Foamcore, Plexiglass, wood, paint, printouts, lamp, and paper collage
7 1/2 x 23 x 16 3/8 inches (19 x 58.5 x 41.5 cm)
[JG1017.04]

 

In the corridor, a projector was to be periodically lit and extinguished, intermittently lighting the room. On the floor, a casual assortment of photographs, including Rodchenko’s ‘Pioneer Girl’ (1930) on top. Next to it is an orange dollhouse bed, reminiscent of the one depicted in Van Gogh’s famous Bedroom in Arles. Many reproductions of paintings run across the room: Matisse’s La Blouse roumaine and Nicolas de Staël’s Les musiciens, souvenir de Sidney Bechet flank an abstract picture by Hans Hartung. On the opposite wall hang three traditional portraits like in a portrait gallery. A citation from José Lezama Lima on one of the walls states: ‘La luz es el primer animal visible del invisible’ [Light is the first visible animal of the invisible].

 

At the last minute this maquette was transformed into a room, when it had been conceived as a gallery since the beginning of the exhibition.

 
 
 

Model 8 – Small Format
 
Le Meutre (sésame) (théorème) (montage), 2004 – 2006
Murder (sesame) (theorem) (editing)

 

Foamcore, watercolor, paper collage, Plexiglass, felt pen, film strip on plastic coils, glue, and mixed media
7 1/4 x 20 x 15 3/8 inches (18.5 x 50.5 x 39 cm)
[JG1015.04]

 

Painting, collage, book, photos, shot counter-shot, master and slave…

 

A notebook with the title Le livre noir du contre champ [The Black Book of the Counter Shot] is placed on a red table; when it is opened, one discovers a film scene: portraits of couples as well as a phrase by Racine from Bérénice; at the end ‘tu es / moi / tuez / moi [you are / me / kill / me]’ On the walls, The Toilet of Venus and Self-portrait by Velazquez, David’s The Combat of Mars and Minerva, and an engraving by Gustave Doré, are juxtaposed with a picture of two protesters during the Hungarian Uprising of 1956. On another wall, a page from the Gutenberg bible, superimposed with the hand written first commandment: “tu ne tueras pas” [thou shalt not kill] is next to Godard’s notes on his theorem of montage: x+3=1. On the floor are collaged images of the Rosetta Stone and a picture of Sergei Eisenstein cutting rolls of film with scissors.
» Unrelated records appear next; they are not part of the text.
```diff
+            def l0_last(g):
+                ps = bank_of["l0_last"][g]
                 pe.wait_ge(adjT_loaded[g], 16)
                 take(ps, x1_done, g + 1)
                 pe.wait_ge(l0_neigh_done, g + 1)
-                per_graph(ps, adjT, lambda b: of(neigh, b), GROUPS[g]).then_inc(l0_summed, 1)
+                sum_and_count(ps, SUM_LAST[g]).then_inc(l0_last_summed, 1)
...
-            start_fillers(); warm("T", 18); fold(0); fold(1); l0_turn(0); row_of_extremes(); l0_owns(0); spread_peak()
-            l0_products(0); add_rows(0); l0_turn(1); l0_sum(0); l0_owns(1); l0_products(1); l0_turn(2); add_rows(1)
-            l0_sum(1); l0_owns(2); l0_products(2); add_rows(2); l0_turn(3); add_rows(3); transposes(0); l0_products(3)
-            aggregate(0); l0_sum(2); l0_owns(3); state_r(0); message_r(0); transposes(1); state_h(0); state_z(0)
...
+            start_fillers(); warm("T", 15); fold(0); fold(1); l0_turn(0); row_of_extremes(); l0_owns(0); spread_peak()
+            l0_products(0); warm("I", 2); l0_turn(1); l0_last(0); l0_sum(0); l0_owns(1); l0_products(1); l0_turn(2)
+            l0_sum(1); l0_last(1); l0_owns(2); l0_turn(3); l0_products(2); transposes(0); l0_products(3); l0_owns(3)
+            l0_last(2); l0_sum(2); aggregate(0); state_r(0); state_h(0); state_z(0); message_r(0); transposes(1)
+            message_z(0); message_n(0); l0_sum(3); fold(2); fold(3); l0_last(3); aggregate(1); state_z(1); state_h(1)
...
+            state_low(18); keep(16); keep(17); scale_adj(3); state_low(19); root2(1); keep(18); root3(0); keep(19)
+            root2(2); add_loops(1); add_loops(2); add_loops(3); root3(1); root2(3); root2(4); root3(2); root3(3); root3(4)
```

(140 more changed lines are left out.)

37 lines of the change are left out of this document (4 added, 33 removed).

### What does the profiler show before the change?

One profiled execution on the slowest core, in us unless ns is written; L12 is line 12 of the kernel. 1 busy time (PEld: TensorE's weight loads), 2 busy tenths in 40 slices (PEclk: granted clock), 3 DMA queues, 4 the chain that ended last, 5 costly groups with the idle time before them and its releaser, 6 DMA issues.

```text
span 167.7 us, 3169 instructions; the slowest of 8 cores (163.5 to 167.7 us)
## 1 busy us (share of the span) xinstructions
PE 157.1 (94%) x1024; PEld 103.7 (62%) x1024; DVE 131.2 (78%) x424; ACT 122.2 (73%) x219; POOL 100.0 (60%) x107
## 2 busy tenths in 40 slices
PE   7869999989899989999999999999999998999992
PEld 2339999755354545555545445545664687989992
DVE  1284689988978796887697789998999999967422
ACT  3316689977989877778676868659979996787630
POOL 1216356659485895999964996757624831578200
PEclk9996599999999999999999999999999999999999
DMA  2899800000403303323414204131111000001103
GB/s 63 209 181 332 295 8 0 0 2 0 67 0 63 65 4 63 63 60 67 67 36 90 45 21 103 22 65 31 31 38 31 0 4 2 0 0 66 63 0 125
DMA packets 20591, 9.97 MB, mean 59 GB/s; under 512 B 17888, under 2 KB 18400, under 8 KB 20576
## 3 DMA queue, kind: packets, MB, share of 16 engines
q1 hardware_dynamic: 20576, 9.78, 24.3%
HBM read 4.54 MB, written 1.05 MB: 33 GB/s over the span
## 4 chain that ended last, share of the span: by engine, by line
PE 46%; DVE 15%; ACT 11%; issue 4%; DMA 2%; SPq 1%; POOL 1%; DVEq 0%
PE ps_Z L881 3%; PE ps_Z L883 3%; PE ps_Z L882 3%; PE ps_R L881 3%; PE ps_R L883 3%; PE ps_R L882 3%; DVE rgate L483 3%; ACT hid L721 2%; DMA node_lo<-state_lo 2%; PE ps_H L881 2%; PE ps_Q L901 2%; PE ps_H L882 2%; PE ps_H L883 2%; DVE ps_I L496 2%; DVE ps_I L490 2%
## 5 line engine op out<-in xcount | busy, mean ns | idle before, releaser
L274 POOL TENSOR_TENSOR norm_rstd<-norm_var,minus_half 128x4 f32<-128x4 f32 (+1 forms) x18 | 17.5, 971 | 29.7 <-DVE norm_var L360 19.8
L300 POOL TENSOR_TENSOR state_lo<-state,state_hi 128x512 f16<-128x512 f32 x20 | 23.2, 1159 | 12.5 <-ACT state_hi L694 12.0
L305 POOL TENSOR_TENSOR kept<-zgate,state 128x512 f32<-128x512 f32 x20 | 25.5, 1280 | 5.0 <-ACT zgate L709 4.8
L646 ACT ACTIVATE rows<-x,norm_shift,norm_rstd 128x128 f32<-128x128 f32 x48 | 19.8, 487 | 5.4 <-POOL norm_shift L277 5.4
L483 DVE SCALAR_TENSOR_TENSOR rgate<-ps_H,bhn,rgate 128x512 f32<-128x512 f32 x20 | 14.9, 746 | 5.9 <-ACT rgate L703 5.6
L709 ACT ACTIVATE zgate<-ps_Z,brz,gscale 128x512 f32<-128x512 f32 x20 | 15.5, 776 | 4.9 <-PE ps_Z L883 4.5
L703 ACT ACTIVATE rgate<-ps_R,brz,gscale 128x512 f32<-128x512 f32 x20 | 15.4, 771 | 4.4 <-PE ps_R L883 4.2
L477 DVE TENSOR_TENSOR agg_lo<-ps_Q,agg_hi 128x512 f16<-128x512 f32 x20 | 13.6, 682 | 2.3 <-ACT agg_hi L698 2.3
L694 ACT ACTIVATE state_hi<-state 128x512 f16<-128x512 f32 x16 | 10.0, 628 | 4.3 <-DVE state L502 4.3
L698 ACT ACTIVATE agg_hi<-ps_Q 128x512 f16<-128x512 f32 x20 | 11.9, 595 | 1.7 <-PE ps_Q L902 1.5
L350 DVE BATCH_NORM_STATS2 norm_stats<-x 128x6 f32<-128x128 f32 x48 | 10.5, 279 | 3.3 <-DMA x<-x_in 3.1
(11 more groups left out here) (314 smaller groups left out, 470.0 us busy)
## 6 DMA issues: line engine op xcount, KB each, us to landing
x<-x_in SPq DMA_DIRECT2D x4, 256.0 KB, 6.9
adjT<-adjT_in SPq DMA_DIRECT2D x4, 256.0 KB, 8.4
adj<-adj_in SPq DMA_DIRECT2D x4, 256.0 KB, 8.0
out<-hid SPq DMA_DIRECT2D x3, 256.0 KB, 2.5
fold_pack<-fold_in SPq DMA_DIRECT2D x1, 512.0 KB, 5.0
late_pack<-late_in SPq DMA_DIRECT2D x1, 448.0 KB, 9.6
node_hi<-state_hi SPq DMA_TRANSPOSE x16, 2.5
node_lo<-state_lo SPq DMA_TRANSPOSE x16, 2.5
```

Next to it are images of Lauren Bacall in To Have and Have Not, and of Robert Mitchum holding up a knife in Charles Laughton’s The Night of the Hunter. Emmanuel Levinas’s phrase on the failure of communication appears on one of the walls: ‘Ce que l’on présente comme l’échec de la communication dans l’amour constitue précisément le positif de la relation amoureuse. Cette absence de l’autre est précisément sa présence comme autre’ [What is presented as the failure of amorous communication, constitutes precisely the positive nature of the relationship; this absence of the other is precisely his presence as other.] Red, white and blue are the colors clearly structuring the room.